Aberrant DNA glycosylase-initiated repair pathway of free radicals induced DNA damage: Implications for age-related diseases and natural aging

Abstract

Aerobic cellular respiration generates reactive oxygen species (ROS), which can damage macromolecules including lipids, proteins and DNA. It was proposed that aging is a consequence of accumulation naturally occurring unrepaired oxidative DNA damage. In human cells, on average approximately 2000 to 8000 DNA lesions occur per hour in each cell, or about 40000 to 200000 per cell per day. DNA repair systems are able to discriminate between regular and modified bases. For example, DNA glycosylases specifically recognize and excise damaged bases among vast majority of regular bases in the base excision repair (BER) pathway. However, mismatched pairs between two regular bases occur due to spontaneous conversion of 5-methylcytosine to thymine and DNA polymerase errors during replication. To counteract these mutagenic threats to genome stability, cells evolved special DNA repair systems that target the non-damaged DNA strand in a duplex to remove mismatched regular DNA bases.
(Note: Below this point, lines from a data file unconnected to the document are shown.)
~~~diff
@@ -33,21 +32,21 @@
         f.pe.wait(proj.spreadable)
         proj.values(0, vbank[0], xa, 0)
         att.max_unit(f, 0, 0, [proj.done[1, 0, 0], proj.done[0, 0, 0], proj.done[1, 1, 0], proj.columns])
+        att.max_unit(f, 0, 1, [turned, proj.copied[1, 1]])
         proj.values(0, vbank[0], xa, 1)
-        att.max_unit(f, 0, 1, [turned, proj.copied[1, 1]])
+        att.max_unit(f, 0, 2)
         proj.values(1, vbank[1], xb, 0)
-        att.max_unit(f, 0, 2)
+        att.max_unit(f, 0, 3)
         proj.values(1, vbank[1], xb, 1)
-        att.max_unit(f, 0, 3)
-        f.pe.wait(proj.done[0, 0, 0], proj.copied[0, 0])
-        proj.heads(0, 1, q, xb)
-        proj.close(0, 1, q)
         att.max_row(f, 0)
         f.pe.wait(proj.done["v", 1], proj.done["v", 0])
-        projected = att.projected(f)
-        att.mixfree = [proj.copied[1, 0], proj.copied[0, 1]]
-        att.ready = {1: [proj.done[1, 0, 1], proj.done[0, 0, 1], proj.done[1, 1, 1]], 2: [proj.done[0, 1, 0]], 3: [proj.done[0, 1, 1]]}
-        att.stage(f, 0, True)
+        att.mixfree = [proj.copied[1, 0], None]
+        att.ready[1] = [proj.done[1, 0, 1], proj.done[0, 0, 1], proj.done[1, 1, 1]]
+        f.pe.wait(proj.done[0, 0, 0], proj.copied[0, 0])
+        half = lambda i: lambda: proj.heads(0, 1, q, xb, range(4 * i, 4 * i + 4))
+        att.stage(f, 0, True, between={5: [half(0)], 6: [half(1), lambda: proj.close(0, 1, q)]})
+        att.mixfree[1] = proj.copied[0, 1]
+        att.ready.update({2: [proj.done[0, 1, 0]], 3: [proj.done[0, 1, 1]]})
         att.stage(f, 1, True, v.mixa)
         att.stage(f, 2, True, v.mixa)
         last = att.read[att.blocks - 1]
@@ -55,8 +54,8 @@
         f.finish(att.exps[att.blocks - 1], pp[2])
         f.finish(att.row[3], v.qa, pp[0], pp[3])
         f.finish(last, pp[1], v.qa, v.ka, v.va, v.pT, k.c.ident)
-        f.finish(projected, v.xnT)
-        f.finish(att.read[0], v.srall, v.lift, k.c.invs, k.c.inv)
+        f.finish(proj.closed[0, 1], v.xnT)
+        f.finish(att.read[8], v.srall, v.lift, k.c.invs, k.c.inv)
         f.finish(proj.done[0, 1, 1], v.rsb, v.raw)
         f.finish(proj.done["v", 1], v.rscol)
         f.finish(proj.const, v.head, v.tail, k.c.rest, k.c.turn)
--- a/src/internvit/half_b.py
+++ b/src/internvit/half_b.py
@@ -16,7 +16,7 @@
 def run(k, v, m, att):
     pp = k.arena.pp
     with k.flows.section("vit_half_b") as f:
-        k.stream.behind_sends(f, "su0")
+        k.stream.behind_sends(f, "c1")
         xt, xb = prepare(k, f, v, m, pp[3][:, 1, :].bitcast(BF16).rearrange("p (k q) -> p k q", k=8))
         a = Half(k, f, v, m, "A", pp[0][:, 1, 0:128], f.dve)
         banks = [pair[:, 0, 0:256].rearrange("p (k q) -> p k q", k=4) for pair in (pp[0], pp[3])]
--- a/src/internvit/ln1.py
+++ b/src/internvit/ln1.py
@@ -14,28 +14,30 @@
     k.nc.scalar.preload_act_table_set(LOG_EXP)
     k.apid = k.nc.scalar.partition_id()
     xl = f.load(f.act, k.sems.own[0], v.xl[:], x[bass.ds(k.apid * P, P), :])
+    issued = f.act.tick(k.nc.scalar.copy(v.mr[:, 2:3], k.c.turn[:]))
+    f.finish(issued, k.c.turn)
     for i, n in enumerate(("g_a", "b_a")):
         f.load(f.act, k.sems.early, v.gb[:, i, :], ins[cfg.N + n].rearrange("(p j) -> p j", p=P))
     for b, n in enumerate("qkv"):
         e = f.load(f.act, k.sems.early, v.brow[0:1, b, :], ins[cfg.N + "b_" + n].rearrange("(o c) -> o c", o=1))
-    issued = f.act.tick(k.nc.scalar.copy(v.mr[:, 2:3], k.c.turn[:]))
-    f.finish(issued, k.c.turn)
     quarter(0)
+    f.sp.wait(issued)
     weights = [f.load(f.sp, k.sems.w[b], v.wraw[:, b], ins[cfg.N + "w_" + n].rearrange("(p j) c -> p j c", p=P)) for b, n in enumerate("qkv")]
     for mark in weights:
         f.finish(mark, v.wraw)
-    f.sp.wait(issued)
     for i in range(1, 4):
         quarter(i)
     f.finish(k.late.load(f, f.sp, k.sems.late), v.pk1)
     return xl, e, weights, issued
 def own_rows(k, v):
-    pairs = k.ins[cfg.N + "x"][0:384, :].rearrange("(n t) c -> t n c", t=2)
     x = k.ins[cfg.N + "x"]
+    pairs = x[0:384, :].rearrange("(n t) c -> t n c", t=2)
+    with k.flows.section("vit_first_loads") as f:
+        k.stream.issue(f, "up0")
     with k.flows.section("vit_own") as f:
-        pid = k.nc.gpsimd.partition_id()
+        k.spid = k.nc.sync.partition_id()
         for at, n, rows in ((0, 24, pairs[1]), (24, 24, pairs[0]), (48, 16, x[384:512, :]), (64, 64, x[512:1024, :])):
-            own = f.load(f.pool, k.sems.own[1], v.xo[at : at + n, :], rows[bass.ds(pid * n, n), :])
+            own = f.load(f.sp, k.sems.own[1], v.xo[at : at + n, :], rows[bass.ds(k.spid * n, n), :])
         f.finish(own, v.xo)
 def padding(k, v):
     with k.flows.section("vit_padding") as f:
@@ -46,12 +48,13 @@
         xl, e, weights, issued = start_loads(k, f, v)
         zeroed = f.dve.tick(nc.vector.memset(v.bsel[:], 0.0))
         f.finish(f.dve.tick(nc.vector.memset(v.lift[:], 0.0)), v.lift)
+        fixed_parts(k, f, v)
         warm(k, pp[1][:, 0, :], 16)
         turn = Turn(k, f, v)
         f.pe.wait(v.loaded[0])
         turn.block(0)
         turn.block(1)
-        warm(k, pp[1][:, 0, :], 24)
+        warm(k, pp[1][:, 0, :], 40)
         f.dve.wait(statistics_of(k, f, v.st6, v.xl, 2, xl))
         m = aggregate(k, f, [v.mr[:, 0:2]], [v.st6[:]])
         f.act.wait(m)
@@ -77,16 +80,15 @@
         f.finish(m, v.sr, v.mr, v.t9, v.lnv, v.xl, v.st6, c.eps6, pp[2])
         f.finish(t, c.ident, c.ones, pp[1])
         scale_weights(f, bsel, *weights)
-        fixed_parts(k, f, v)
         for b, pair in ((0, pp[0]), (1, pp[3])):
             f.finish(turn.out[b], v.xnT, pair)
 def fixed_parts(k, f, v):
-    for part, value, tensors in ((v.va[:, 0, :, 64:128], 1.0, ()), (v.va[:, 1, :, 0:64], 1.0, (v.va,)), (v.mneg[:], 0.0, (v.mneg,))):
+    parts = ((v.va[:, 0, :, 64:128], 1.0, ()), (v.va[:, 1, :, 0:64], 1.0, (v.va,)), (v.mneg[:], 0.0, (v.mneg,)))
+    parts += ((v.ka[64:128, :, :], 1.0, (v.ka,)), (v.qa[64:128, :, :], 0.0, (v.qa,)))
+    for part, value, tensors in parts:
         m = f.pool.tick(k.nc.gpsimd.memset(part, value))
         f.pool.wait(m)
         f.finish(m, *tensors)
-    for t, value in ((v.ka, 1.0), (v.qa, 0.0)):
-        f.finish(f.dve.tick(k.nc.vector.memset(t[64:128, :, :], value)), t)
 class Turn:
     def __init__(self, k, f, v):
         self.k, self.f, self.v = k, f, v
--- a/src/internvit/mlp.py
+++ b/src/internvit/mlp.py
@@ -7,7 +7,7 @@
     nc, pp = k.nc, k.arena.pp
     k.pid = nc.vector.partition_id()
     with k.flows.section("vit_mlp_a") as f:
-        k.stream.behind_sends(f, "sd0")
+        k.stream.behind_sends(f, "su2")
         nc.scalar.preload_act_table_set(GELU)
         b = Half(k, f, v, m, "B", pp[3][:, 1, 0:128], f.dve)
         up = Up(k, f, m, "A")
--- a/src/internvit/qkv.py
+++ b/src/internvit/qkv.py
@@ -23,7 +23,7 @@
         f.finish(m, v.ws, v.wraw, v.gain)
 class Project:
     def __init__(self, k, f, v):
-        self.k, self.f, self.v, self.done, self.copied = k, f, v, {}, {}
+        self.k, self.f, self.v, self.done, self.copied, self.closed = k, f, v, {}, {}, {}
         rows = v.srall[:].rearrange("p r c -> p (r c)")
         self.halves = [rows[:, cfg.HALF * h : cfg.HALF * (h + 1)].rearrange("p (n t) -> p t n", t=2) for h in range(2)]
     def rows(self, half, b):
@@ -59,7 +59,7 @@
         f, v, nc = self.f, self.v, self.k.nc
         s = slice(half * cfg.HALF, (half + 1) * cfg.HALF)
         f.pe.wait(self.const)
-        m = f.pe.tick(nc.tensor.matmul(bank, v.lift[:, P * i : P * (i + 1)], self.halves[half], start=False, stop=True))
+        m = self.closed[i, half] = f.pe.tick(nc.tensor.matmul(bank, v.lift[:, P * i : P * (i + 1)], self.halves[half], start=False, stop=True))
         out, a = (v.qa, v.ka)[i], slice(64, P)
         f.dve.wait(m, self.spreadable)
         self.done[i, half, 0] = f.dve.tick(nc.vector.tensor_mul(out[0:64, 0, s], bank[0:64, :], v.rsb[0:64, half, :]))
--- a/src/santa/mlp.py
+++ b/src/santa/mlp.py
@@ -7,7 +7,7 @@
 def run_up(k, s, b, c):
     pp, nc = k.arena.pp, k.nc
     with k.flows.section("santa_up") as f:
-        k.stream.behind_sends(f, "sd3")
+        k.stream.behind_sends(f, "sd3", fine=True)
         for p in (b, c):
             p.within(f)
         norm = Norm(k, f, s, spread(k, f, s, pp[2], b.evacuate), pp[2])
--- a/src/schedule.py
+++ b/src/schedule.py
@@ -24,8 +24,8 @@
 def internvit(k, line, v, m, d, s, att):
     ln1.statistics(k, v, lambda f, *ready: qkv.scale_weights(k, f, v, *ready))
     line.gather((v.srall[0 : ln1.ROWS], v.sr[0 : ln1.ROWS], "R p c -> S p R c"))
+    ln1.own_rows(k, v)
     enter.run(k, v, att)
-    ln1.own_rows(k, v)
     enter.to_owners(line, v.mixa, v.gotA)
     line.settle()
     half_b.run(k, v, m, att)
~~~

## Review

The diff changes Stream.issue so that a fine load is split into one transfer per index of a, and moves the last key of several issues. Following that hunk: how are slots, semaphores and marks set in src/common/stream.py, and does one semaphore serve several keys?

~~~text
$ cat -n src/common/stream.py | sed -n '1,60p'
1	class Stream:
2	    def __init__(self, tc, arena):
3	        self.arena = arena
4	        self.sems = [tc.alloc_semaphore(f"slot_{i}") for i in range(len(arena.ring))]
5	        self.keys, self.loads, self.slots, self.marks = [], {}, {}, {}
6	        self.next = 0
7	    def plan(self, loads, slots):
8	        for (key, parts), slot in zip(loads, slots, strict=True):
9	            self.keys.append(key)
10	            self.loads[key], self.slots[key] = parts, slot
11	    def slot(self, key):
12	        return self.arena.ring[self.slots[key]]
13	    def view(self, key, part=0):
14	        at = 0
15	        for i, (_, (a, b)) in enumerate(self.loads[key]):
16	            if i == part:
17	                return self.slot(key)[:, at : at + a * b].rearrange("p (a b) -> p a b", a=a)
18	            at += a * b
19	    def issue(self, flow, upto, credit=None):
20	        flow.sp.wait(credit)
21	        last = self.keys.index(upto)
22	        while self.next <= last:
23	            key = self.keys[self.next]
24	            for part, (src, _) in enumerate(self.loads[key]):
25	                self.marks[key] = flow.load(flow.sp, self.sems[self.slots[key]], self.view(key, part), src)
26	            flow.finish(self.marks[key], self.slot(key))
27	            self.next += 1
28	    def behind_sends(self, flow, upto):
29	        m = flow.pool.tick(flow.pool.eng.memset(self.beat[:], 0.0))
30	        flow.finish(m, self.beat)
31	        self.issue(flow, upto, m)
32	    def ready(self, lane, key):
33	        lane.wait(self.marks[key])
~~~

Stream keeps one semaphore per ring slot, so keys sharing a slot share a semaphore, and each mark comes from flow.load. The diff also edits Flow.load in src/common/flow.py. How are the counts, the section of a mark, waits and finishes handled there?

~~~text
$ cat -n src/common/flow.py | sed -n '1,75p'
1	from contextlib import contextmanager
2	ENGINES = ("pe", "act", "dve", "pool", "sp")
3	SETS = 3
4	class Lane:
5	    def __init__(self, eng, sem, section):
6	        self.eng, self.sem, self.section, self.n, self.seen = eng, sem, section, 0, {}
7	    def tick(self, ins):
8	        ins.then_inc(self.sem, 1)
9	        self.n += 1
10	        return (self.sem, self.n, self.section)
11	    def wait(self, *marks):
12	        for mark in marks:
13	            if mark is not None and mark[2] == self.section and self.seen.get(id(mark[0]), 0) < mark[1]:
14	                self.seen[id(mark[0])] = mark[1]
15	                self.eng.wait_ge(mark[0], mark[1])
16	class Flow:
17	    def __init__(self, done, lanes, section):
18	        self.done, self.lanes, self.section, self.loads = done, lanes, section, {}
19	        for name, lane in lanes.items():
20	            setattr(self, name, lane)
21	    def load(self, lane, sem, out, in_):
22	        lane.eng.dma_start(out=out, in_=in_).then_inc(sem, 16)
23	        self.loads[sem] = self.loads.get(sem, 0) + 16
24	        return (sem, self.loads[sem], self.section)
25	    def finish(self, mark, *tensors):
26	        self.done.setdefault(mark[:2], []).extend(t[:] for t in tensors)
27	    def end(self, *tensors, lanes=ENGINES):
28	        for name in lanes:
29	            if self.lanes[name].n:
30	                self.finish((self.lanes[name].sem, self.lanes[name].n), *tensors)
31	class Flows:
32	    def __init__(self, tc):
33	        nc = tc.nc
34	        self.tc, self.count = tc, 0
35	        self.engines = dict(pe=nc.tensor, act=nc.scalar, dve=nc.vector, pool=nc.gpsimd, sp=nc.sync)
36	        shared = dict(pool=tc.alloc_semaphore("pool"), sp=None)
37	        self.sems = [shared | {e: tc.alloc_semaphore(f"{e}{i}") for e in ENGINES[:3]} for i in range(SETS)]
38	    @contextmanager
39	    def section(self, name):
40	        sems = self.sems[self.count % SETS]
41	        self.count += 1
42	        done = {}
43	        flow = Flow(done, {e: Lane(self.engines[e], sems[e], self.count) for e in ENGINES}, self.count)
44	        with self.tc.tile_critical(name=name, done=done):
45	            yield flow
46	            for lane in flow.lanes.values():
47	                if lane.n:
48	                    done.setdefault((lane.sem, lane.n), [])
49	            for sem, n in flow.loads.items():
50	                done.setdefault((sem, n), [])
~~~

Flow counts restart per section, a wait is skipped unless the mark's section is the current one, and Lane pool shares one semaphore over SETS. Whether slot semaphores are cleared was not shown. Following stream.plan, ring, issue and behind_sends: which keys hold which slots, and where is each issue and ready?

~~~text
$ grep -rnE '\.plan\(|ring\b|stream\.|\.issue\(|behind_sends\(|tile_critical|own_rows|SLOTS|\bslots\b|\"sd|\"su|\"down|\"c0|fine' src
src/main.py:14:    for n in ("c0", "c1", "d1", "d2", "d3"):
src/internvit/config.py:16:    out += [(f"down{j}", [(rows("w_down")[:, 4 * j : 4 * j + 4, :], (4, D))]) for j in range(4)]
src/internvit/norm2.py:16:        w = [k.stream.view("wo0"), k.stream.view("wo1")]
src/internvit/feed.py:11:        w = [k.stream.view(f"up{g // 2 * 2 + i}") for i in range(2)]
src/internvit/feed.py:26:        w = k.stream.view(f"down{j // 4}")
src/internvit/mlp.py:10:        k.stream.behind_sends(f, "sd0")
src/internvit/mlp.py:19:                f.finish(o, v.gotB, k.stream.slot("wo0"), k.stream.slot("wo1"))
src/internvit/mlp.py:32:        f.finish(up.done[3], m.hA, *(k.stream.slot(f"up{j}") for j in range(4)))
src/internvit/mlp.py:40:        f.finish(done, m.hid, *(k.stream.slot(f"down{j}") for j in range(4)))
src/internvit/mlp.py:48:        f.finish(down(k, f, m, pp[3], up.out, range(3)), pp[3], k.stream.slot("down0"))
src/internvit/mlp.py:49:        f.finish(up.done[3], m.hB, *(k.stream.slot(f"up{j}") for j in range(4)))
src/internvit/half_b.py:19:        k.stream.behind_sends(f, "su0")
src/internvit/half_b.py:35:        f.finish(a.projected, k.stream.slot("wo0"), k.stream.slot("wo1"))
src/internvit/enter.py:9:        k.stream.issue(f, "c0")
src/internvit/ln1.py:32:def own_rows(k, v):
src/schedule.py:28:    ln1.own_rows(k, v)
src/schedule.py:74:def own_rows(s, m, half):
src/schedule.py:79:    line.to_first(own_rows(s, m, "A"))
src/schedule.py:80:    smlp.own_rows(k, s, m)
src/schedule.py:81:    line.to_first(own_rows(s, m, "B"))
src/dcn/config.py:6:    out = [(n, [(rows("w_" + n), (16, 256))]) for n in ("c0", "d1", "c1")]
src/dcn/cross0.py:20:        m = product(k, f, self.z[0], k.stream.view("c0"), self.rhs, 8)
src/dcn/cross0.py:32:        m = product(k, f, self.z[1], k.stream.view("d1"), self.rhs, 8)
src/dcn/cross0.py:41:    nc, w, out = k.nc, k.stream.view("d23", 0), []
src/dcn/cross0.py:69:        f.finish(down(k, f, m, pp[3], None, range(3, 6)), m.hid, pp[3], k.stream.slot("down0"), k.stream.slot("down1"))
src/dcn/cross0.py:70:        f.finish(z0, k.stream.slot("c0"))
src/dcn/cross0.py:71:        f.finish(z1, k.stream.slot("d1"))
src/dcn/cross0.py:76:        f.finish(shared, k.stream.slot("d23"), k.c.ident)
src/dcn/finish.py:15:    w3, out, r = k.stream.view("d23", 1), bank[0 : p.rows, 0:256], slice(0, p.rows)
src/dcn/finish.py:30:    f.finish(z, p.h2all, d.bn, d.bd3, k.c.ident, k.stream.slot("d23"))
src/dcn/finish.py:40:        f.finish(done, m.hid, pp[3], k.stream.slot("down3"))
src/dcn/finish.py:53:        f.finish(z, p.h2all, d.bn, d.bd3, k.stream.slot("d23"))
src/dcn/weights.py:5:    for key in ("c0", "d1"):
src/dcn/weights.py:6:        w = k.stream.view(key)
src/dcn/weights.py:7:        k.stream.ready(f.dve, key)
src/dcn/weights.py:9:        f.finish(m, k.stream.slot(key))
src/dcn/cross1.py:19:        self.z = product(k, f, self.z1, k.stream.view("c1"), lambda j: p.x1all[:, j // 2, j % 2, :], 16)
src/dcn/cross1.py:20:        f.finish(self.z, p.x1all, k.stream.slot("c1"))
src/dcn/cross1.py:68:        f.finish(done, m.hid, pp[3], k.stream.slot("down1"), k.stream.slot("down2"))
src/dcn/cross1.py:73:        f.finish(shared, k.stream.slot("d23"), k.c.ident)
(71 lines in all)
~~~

Mismatch-specific adenine- and thymine-DNA glycosylases (MutY/MUTYH and TDG/MBD4, respectively) initiated base excision repair (BER) and mismatch repair (MMR) pathways can recognize and remove normal DNA bases in mismatched DNA duplexes. Paradoxically, under certain circumstances in DNA repair deficient cells bacterial MutY and human TDG can act in the aberrant manner: MutY and TDG removes Adenine and Thymine opposite misincorporated 8-oxoguanine and damaged Adenine, respectively. These unusual activities lead either to mutations or futile DNA repair, thus indicating that the DNA repair pathways which target non-damaged DNA strand can act in aberrant manner and introduce genome instability in the presence of unrepaired DNA lesions. Evidences gathered showing that in addition to the accumulation of oxidative DNA damage in cells, the aberrant DNA repair can also contribute to cancer, brain disorders and premature senescence. This review summarises the present knowledge about the aberrant DNA repair pathways for oxidised base modifications and their possible role in aging.